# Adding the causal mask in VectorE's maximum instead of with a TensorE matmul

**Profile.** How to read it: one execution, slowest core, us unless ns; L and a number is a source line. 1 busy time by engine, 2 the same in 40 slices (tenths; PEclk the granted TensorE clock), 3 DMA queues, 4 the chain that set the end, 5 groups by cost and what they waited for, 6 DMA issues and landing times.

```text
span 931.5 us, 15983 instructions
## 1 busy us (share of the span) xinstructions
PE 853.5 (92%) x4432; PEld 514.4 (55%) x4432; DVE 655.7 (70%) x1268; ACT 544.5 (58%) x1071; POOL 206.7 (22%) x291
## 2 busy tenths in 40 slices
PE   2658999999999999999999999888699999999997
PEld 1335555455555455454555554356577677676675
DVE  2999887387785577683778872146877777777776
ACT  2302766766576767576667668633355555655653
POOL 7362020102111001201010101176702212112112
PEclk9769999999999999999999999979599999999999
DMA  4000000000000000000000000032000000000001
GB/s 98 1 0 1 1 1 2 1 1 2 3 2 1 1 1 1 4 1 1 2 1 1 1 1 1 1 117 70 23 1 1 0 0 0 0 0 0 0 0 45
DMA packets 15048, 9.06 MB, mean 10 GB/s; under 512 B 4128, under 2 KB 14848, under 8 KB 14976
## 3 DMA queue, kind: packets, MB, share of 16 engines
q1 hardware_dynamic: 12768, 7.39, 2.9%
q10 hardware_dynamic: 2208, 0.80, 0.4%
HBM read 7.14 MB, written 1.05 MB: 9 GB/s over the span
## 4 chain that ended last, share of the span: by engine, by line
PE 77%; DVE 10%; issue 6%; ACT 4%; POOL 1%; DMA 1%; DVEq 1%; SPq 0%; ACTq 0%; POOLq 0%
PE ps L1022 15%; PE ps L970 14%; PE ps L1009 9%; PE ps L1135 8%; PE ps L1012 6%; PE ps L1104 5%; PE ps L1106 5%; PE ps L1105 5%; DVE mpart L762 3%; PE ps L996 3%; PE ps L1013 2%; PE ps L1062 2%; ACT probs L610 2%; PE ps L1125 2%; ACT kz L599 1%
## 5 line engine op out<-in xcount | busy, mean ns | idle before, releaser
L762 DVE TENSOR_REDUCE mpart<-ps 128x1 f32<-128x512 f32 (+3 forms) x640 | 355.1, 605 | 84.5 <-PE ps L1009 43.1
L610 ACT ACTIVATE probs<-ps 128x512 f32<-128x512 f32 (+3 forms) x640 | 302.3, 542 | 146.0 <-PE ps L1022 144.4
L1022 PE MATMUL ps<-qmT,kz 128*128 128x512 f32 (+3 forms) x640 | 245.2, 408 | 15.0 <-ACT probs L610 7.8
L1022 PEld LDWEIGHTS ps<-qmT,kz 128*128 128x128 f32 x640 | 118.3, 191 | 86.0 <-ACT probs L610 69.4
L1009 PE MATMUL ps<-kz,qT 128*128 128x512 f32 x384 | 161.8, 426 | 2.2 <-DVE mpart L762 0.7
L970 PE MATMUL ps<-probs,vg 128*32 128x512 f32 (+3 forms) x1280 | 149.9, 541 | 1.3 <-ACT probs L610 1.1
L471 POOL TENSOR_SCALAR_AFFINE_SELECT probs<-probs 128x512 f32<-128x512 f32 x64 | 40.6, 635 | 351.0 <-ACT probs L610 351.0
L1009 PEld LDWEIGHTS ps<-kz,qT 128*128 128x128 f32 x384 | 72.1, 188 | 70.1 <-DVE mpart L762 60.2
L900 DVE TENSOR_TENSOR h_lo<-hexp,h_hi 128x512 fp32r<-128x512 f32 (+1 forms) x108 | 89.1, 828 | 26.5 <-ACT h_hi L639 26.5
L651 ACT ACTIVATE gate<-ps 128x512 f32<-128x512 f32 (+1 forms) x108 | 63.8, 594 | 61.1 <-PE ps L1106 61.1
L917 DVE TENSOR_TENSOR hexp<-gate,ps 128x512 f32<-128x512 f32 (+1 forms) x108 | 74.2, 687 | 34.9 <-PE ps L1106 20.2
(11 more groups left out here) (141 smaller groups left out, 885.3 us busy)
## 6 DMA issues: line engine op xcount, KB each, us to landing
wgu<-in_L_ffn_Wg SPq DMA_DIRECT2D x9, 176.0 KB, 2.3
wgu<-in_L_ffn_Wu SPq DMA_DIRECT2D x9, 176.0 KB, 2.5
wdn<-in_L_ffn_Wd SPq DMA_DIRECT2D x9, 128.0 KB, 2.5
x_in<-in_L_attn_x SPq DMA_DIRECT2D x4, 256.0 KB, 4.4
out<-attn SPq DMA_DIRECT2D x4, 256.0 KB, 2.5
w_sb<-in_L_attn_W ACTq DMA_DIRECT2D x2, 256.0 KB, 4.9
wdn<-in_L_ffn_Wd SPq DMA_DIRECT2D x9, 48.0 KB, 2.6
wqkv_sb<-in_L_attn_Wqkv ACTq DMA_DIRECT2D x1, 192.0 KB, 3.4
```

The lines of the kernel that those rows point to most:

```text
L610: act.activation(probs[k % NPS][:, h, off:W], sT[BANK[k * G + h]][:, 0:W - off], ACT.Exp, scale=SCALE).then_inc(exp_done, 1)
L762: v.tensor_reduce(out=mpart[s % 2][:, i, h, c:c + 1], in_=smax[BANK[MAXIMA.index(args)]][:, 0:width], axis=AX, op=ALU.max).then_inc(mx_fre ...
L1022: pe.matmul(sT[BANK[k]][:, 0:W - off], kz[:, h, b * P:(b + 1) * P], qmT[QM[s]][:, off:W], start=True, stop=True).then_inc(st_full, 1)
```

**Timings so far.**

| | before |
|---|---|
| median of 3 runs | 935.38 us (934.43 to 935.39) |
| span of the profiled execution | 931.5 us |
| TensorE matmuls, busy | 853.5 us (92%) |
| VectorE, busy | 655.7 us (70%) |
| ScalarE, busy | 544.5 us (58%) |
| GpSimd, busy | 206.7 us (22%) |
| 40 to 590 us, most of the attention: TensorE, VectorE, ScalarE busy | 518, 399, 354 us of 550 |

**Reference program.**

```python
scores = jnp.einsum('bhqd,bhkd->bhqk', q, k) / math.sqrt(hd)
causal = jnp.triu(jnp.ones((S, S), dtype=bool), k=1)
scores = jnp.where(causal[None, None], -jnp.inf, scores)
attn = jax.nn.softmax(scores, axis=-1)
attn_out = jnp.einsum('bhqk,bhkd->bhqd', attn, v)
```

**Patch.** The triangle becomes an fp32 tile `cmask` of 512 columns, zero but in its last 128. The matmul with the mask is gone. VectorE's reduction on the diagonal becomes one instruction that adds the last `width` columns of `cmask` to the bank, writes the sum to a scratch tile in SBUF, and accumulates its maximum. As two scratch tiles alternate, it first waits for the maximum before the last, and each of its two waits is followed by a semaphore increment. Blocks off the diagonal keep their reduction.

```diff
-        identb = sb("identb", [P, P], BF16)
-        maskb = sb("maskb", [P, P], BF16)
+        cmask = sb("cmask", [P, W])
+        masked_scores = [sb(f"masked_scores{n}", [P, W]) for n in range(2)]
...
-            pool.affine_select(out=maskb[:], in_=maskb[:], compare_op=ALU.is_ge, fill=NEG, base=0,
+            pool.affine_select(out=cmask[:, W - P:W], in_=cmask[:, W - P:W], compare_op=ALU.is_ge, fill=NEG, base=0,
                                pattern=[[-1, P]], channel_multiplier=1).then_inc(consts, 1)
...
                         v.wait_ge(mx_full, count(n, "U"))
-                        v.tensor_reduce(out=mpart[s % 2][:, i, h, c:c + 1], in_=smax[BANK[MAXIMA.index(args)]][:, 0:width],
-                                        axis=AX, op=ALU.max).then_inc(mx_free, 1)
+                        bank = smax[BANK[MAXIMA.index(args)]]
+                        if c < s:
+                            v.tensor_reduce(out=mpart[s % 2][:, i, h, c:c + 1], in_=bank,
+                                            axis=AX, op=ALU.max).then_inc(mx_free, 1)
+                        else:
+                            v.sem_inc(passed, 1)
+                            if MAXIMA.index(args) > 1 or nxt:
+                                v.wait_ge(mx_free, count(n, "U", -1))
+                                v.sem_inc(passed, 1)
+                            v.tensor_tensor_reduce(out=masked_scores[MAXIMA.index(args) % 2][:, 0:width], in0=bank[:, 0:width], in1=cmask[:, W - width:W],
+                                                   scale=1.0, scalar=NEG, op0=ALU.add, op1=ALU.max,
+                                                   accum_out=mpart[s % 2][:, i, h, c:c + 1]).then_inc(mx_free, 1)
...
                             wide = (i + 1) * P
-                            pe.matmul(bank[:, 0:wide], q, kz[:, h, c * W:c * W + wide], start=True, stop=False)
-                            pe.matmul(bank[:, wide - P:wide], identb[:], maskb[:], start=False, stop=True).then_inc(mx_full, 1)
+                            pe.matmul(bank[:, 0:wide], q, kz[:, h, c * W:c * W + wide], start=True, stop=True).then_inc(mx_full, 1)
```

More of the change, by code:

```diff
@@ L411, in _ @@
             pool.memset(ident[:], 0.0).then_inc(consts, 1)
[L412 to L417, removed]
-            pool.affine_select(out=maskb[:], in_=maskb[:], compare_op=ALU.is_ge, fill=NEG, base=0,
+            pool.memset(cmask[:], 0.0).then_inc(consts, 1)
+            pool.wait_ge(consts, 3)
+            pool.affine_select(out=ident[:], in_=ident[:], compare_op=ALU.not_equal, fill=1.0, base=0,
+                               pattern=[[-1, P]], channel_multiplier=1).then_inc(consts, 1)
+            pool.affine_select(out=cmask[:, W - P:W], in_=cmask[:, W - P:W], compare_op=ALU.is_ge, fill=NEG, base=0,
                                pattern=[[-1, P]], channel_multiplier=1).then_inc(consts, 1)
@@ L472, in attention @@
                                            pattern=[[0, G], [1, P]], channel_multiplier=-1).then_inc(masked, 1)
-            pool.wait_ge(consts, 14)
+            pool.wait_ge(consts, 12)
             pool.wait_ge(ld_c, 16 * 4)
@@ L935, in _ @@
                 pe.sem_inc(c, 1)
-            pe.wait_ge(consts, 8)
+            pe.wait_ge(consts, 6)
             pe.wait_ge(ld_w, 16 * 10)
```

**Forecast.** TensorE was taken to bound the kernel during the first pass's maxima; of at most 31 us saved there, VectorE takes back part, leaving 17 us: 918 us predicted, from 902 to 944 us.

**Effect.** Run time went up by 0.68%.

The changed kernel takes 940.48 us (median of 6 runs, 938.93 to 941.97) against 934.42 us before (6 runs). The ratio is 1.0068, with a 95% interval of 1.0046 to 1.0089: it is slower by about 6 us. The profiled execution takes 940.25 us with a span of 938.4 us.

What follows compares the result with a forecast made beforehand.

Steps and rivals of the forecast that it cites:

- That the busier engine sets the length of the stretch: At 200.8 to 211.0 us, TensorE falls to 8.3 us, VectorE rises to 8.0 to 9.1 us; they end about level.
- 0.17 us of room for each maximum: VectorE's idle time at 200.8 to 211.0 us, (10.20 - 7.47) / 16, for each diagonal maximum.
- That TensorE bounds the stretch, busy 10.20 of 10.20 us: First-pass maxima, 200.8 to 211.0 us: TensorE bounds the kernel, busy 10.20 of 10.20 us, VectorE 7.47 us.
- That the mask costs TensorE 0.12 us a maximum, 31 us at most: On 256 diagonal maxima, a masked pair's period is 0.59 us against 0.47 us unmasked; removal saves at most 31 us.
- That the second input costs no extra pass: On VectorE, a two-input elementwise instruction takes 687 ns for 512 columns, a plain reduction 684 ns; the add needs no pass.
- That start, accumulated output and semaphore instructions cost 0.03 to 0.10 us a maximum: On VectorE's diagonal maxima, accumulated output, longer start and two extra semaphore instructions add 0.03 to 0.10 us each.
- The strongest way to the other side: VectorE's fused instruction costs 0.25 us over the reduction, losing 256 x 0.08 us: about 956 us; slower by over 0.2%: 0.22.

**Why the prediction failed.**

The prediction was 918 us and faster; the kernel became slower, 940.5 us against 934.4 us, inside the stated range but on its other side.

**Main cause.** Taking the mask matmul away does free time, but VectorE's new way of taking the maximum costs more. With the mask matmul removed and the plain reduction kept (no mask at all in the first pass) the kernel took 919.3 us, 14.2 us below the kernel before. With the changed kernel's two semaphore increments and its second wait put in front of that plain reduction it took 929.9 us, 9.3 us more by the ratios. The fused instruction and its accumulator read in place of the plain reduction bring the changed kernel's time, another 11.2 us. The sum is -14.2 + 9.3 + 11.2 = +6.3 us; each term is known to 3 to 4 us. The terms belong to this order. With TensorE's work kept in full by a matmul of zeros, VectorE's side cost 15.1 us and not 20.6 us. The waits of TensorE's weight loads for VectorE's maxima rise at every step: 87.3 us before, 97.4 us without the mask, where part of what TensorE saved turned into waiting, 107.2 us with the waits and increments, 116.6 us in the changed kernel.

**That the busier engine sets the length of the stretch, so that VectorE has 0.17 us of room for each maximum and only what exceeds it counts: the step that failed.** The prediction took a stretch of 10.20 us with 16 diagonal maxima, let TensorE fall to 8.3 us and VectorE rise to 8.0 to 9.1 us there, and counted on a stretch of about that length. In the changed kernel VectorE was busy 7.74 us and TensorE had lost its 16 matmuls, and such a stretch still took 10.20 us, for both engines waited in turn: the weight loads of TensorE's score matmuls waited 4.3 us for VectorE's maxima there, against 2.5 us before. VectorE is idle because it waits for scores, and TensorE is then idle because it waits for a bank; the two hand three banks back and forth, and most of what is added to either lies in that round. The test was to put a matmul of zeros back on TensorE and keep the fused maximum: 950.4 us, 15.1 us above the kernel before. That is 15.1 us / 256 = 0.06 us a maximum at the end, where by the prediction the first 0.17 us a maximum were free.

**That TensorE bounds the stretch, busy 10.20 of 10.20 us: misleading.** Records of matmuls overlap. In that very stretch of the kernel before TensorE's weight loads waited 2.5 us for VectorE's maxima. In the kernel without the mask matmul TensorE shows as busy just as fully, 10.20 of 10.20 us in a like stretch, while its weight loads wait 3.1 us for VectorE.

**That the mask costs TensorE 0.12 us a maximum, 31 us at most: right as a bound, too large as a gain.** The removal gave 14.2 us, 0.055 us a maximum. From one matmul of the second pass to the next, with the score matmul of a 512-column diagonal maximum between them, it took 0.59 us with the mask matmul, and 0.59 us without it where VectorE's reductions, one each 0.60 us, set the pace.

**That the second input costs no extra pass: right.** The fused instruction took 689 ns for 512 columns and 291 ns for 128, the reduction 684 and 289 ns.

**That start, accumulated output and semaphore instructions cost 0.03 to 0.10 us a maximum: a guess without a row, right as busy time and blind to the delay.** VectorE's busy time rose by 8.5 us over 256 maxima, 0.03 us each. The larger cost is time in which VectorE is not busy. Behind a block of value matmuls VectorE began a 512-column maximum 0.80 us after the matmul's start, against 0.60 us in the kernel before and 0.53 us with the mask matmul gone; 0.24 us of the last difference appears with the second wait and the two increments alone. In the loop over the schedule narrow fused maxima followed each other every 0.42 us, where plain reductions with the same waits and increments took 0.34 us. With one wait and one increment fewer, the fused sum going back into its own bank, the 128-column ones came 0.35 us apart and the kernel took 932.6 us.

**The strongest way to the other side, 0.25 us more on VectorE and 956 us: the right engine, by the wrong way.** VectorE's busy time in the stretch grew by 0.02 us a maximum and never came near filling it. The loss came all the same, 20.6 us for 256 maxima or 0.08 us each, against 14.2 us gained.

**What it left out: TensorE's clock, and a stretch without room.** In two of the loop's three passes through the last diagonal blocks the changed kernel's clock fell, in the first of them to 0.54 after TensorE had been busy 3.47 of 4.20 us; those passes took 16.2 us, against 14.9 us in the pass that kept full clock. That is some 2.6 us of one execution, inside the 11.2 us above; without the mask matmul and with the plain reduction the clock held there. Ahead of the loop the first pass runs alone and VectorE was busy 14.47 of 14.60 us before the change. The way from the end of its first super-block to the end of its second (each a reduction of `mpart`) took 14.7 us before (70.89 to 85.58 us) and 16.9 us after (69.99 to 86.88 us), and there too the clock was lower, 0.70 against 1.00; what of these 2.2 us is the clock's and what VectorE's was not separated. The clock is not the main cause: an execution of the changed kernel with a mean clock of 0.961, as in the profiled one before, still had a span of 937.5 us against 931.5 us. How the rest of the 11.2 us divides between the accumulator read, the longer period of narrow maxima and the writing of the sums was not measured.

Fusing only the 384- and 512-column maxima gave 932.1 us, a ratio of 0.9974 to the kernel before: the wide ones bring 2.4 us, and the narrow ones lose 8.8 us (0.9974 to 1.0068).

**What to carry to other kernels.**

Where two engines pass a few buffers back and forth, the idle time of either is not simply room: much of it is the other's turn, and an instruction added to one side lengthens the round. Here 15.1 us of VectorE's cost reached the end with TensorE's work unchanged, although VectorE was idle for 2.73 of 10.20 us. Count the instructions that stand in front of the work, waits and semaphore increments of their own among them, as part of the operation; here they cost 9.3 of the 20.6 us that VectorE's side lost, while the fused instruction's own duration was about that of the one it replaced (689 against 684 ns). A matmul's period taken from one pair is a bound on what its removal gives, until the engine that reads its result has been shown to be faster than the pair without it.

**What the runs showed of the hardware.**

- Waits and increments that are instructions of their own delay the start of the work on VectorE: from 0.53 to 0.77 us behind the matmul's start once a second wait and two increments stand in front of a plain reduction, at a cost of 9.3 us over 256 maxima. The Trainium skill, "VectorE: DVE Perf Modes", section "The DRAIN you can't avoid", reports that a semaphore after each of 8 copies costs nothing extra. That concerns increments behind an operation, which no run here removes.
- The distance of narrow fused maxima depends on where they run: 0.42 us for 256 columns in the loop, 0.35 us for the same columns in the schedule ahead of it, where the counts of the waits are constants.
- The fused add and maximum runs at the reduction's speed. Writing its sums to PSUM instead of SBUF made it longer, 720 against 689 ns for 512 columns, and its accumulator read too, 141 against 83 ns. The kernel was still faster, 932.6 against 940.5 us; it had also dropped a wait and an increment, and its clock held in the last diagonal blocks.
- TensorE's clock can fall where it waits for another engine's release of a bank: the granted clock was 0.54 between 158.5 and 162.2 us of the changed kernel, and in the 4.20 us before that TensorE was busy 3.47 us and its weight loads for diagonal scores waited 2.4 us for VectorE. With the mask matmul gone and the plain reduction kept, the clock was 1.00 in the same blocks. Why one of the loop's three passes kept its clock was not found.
══════
What you have to do
Gather up the lines containing the word "identb" from these records and copy them.

Written answer
-        identb = sb("identb", [P, P], BF16)
-                            pe.matmul(bank[:, wide - P:wide], identb[:], maskb[:], start=False, stop=True).then_inc(mx_full, 1)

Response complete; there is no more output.